Bimota DB5S Motorcycle - The 12 Bikes of XXXMAS

Sensible Excess

By Tim Carrithers, Photography by Bimota

The Bimota badge has stood for many things since Valero Bianchi, Giuseppe Morri and some guy named Massimo Tamburini merged the first two letters of their last names to create it. Exclusivity. Individuality. Eccentricity. Joyous excess. The DB5S is all that. But if you hold your head just right and squint, there's a glint of sporting practicality in there too-more than you might expect from a $26,000 limited-production Italian wrist rocket. But like most adjectives, practicality is relative. Wielded with sufficient skill and the right inflection, it's surprisingly powerful. Especially when you're trying to coerce S. Claus into rolling one of these into your living room on Christmas morning.

Compared to a Diavolo Rosso or 1098R, it's a bargain. Okay, so it's also almost $10,000 more than a standard 1198 and not nearly as fast. Who cares? You'll meet a few dozen 1198s on any stretch of twisty pavement before seeing another DB5. Why? It's tragically underrated, and skewed toward the attainable end of any International Exotica Continuum. Most well-off sportbike fans cue up and go straight to the top of the food chain: DB7, DB6R, DB6 Delirio and maybe DB5R on a slow day at the office. That's sad, because to anyone lucky enough to have flung one through a series of bends, the simplest Bimota just might be the best.

It's all about balance. Ducati's venerable air-cooled 1078cc twin will not punt you into the next corner with the steam-catapult urgency of, say, a 1098R. But it will lay down a steady stream of midrange torque through the most deliciously convoluted corners on your map. When housed in Bimota's sharp-steering fusion of mitered steel tubes and billet-aluminum side-plates, the Desmodue lump turns that torque into enough cornering speed to leave infidels on overpowered Japanese literbikes wondering, "What was that thing?"

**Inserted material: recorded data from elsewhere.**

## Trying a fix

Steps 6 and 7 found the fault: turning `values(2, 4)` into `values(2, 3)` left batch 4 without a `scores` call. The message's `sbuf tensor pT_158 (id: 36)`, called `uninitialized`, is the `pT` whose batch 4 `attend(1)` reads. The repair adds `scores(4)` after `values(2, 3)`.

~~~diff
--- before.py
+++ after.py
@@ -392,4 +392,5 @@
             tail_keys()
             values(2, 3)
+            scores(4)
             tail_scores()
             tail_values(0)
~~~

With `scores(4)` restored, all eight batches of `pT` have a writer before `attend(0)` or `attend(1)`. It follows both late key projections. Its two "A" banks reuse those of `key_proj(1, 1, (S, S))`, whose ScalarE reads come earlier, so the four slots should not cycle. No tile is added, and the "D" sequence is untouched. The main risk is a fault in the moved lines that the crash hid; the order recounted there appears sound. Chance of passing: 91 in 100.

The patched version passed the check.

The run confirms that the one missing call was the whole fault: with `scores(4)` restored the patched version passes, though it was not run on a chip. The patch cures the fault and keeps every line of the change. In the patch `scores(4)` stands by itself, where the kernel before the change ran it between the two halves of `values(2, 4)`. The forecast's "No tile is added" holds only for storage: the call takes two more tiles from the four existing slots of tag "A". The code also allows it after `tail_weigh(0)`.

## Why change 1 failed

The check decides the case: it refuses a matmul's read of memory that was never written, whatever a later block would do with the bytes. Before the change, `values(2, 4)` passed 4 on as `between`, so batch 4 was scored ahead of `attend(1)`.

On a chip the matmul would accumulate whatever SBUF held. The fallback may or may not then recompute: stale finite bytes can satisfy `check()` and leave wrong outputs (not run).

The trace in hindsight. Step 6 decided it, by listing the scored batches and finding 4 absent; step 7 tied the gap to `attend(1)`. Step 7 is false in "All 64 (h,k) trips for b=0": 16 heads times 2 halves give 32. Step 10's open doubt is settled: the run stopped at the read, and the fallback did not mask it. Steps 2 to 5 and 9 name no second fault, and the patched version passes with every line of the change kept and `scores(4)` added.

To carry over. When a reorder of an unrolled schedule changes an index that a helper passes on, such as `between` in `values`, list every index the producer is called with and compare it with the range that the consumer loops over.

Slotting in just below the more warlike monoposto DB5R, the S evolved from Bimota's DB5 Mille. Weighing in at an alleged 392 pounds dry-19 lbs. heavier than the R-it comes with all the right stuff: fully adjustable 50mm Marzocchi fork followed by an Extreme Tech shock complete with remote spring-preload adjuster. On top of that, you have actual passenger accommodations. That's handy for carrying the occasional passenger, and crucial if said passenger's name appears next to yours on a joint checking account. Even if you never go farther than Starbucks two-up, one chunk of upholstered foam and two aluminum pillion pegs just might make the difference between deal and no deal when Santa's cursor comes to your name on the naughty/nice spreadsheet.